Born Ralf Winkler in 1939 in Dresden, A.R. Penck adopted his pseudonym in 1968 after reading the work of the geologist Albrecht Penck. Having attempted unsuccessfully to gain entry into one of several art schools in the former German Democratic Republic, he resolved to independently pursue art in the mid-1950s. He lived in East Germany until 1980 and unable to exhibit there publicly, he smuggled works out to West Berlin and Switzerland where he was regularly exhibited. Upon emigrating to the West, A.R. Penck lived in London, Dublin and Dusseldorf. He died in Zurich, Switzerland in 2017.

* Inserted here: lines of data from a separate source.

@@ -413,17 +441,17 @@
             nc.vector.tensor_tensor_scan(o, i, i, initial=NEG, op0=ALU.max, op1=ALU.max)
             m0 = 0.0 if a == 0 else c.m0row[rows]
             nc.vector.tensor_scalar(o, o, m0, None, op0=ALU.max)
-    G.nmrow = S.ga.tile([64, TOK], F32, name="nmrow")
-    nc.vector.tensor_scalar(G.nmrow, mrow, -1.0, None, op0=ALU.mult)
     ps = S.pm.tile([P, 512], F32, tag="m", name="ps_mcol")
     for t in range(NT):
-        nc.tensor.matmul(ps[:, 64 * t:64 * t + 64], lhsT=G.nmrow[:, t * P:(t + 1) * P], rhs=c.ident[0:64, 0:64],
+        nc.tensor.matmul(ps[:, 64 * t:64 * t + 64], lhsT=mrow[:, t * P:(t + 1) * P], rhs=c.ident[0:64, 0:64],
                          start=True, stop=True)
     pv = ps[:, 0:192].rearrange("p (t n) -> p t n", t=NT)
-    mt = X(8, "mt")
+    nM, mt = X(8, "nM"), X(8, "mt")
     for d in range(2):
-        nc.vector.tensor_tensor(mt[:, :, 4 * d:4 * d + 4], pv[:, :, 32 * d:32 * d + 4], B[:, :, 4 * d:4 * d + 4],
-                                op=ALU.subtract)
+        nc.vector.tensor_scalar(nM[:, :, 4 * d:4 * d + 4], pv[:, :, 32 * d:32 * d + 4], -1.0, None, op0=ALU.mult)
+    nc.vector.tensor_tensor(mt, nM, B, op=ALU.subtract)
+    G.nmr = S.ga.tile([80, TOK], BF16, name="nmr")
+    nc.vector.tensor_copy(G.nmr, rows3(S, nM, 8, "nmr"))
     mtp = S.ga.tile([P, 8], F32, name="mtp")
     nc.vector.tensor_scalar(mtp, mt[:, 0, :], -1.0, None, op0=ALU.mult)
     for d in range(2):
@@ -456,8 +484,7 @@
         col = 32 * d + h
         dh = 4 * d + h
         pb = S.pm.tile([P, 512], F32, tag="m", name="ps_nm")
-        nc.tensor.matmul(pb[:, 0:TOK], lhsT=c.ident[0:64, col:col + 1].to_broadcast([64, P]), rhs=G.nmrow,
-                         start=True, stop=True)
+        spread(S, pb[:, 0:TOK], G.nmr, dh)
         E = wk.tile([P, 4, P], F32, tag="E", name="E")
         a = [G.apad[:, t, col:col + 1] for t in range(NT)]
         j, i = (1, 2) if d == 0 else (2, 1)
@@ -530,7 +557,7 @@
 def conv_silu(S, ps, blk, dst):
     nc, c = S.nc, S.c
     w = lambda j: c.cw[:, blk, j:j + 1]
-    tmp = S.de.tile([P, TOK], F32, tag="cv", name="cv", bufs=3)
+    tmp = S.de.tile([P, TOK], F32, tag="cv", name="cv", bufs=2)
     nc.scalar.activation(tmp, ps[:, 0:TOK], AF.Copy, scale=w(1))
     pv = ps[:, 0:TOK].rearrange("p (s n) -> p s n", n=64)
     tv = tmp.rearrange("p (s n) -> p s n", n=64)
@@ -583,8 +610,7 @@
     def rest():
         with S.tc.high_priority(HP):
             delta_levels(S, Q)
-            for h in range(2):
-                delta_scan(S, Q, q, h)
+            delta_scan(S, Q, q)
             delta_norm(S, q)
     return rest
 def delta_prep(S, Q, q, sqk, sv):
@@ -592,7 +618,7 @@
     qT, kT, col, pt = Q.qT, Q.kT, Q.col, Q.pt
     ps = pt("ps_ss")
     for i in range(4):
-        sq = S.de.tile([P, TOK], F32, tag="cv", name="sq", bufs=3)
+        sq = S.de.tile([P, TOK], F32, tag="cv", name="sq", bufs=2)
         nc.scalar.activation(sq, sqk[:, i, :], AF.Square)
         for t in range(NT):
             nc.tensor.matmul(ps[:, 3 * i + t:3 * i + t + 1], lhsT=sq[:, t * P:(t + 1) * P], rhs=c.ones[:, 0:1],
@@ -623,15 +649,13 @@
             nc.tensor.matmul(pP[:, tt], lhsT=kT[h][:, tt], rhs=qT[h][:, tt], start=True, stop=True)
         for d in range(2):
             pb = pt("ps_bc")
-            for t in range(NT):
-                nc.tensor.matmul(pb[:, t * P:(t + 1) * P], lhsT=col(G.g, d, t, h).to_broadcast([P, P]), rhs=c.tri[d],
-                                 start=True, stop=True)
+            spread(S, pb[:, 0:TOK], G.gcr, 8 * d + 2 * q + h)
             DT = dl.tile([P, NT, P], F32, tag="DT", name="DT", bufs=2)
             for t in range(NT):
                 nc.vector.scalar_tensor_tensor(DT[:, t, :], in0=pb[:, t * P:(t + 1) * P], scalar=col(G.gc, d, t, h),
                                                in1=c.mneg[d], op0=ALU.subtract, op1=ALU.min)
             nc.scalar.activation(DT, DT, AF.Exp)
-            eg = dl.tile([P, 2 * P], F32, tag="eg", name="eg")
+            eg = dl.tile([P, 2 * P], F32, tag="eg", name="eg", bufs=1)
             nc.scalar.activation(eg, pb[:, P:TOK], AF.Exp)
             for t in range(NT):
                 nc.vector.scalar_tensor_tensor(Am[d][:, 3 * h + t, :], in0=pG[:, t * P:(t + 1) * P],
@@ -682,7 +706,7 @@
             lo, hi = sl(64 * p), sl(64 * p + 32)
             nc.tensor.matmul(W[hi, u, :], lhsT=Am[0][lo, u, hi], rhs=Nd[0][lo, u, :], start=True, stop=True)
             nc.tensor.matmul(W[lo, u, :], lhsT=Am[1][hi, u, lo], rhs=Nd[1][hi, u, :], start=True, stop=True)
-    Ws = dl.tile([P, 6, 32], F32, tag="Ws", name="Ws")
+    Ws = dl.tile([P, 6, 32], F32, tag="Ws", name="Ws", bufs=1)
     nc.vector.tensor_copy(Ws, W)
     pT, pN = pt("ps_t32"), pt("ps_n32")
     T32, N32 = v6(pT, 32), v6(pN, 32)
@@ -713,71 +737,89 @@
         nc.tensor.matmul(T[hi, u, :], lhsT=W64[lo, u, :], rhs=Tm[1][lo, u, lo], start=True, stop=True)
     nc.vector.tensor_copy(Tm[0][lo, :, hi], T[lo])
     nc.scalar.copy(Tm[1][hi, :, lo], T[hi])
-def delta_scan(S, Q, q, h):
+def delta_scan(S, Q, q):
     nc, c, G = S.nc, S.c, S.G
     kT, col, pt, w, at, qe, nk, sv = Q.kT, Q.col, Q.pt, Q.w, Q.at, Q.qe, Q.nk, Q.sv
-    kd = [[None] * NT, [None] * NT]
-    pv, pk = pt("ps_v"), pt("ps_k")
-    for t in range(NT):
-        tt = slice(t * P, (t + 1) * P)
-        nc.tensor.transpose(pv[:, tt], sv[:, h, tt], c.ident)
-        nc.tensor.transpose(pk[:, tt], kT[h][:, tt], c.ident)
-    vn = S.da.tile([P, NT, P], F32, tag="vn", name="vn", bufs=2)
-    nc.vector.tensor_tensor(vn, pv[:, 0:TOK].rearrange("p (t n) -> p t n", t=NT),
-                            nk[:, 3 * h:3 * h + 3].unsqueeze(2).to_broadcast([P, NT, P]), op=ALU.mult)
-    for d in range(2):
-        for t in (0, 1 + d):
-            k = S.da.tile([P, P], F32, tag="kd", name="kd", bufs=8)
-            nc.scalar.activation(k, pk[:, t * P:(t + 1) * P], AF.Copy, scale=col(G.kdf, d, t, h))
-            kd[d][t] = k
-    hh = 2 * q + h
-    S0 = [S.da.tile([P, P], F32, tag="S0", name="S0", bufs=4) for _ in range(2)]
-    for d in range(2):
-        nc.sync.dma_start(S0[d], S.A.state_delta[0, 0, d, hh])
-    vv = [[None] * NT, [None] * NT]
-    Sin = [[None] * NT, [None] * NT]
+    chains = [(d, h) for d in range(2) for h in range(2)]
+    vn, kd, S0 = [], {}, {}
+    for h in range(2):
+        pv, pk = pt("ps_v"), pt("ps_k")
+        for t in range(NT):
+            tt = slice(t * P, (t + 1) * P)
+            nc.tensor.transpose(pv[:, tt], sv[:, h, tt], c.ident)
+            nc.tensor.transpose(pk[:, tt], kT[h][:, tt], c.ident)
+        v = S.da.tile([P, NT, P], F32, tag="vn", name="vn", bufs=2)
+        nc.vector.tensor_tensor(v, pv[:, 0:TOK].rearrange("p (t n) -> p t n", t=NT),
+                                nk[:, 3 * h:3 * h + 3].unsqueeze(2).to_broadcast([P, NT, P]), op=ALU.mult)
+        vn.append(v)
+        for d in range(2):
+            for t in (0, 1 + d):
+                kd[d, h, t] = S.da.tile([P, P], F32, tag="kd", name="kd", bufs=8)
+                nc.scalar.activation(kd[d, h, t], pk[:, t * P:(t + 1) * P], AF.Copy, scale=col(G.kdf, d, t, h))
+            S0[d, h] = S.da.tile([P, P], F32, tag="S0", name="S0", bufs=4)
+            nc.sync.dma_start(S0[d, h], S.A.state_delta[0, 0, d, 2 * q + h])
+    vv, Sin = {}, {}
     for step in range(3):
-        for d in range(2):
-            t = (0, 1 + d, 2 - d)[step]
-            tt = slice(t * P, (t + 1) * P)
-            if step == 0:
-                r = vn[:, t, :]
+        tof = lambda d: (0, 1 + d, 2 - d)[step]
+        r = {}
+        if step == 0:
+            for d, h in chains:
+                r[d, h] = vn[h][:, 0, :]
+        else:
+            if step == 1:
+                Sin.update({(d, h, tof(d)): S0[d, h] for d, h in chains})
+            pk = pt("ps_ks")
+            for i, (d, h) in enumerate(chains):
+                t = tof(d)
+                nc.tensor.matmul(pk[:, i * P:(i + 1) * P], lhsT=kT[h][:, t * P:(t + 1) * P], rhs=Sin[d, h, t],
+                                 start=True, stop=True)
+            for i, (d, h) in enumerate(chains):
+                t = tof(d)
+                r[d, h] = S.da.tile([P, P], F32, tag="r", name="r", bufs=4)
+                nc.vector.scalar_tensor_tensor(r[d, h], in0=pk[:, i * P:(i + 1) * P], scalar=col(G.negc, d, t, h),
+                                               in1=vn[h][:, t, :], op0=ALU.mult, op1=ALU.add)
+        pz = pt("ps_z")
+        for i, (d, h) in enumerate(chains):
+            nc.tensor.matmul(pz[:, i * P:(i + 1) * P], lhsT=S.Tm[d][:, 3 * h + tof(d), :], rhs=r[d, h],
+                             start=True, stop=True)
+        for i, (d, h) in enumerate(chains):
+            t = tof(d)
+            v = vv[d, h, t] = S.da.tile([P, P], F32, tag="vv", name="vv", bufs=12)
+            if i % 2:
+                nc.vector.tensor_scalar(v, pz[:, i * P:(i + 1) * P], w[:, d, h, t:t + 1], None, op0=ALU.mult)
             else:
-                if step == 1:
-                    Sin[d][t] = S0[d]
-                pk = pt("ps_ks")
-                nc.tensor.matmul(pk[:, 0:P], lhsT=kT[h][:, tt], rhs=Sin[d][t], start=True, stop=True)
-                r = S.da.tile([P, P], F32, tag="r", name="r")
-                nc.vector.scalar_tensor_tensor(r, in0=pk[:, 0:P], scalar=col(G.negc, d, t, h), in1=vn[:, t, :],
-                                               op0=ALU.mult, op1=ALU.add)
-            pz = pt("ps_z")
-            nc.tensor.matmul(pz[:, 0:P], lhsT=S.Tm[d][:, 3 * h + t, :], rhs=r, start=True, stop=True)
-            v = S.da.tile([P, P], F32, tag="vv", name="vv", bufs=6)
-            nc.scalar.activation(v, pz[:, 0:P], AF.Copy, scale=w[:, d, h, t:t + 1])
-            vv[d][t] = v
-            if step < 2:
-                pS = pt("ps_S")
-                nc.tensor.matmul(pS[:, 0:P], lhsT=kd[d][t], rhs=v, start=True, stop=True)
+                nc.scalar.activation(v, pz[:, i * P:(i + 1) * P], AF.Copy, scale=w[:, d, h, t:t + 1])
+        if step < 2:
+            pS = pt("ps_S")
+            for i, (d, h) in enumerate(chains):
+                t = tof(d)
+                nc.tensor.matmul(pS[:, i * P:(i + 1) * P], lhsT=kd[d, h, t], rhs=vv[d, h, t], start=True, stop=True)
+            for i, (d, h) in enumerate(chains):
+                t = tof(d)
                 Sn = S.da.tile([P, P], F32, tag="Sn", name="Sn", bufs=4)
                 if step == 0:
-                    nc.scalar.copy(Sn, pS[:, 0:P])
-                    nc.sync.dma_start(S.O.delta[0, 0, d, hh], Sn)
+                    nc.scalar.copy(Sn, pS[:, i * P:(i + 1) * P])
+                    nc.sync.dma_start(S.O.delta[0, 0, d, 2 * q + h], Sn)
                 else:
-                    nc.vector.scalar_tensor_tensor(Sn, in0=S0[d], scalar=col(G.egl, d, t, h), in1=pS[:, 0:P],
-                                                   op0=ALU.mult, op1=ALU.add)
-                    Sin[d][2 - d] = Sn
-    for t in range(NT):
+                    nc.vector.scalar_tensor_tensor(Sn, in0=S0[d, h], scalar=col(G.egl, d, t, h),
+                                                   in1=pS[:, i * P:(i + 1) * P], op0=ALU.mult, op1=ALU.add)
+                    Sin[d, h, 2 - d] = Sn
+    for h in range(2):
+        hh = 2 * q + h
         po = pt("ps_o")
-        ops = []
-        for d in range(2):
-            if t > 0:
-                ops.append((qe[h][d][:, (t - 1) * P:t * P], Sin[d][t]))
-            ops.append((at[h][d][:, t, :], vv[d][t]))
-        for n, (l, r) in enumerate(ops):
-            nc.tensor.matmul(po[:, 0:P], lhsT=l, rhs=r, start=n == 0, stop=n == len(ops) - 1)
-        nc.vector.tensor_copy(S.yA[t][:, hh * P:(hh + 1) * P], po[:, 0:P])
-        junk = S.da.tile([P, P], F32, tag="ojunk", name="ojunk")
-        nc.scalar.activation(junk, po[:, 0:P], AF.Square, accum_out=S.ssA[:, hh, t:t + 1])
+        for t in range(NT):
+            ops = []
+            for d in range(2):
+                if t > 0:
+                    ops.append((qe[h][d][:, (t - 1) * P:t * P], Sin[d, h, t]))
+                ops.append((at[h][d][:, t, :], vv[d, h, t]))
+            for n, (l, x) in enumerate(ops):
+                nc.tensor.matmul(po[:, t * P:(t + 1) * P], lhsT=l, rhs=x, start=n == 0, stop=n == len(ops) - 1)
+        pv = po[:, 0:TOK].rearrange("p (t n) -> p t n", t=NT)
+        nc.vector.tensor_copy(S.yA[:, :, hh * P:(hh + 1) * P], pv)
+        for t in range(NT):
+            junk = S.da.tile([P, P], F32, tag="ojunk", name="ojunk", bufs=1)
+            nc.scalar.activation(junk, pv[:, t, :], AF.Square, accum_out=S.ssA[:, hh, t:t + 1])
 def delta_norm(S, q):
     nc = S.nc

Considered a Neo-Expressionist, A.R. Penck is best known for his paintings and sculptures characterized by simplified figures and forms, and neo-primitive symbols and patterns. His interest lay in the development of a pictorial language based on a simple system of signs, which it would be possible for everyone to decode. The result was a radical reduction in form to a series of outlined stick figures, which he called "Standart", in reference to the signals associated with commonly known standard symbols. He achieved an abstraction of complex, socio-economic situations in flat, pictorial compositions infused with symbolism. Penck was driven not by any system or rational narrative, but by apparent chaos and emotion. In every drawing and every painting he set out to create a purely visual space where the imagination can thrive and viewers can lose themselves.
A.R. Penck participated in the 1984 Venice Biennale as well as in Documenta 5, 6, 7 and 9. Numerous solo exhibitions worldwide include Kunsthalle Bern; Van Abbemuseum, Eindhoven; Museum Ludwig, Cologne; Gemeentemuseum, The Hague; The Irish Museum of Modern Art, Dublin; Museo Rufino Tamayo, Mexico City; Schirn Kunsthalle, Frankfurt; Musée d'Art Moderne de la Ville de Paris; Fondation Maeght, St. Paul, France; and Fosun Foundation, Shanghai, among many others. His works are held in the permanent collections of leading international institutions including the Museum of Modern Art, New York; the Tate Gallery, London; the Museum of Contemporary Art, Chicago, Neue Nationalgalerie SMPK, Berlin; and the Centre Pompidou, Paris.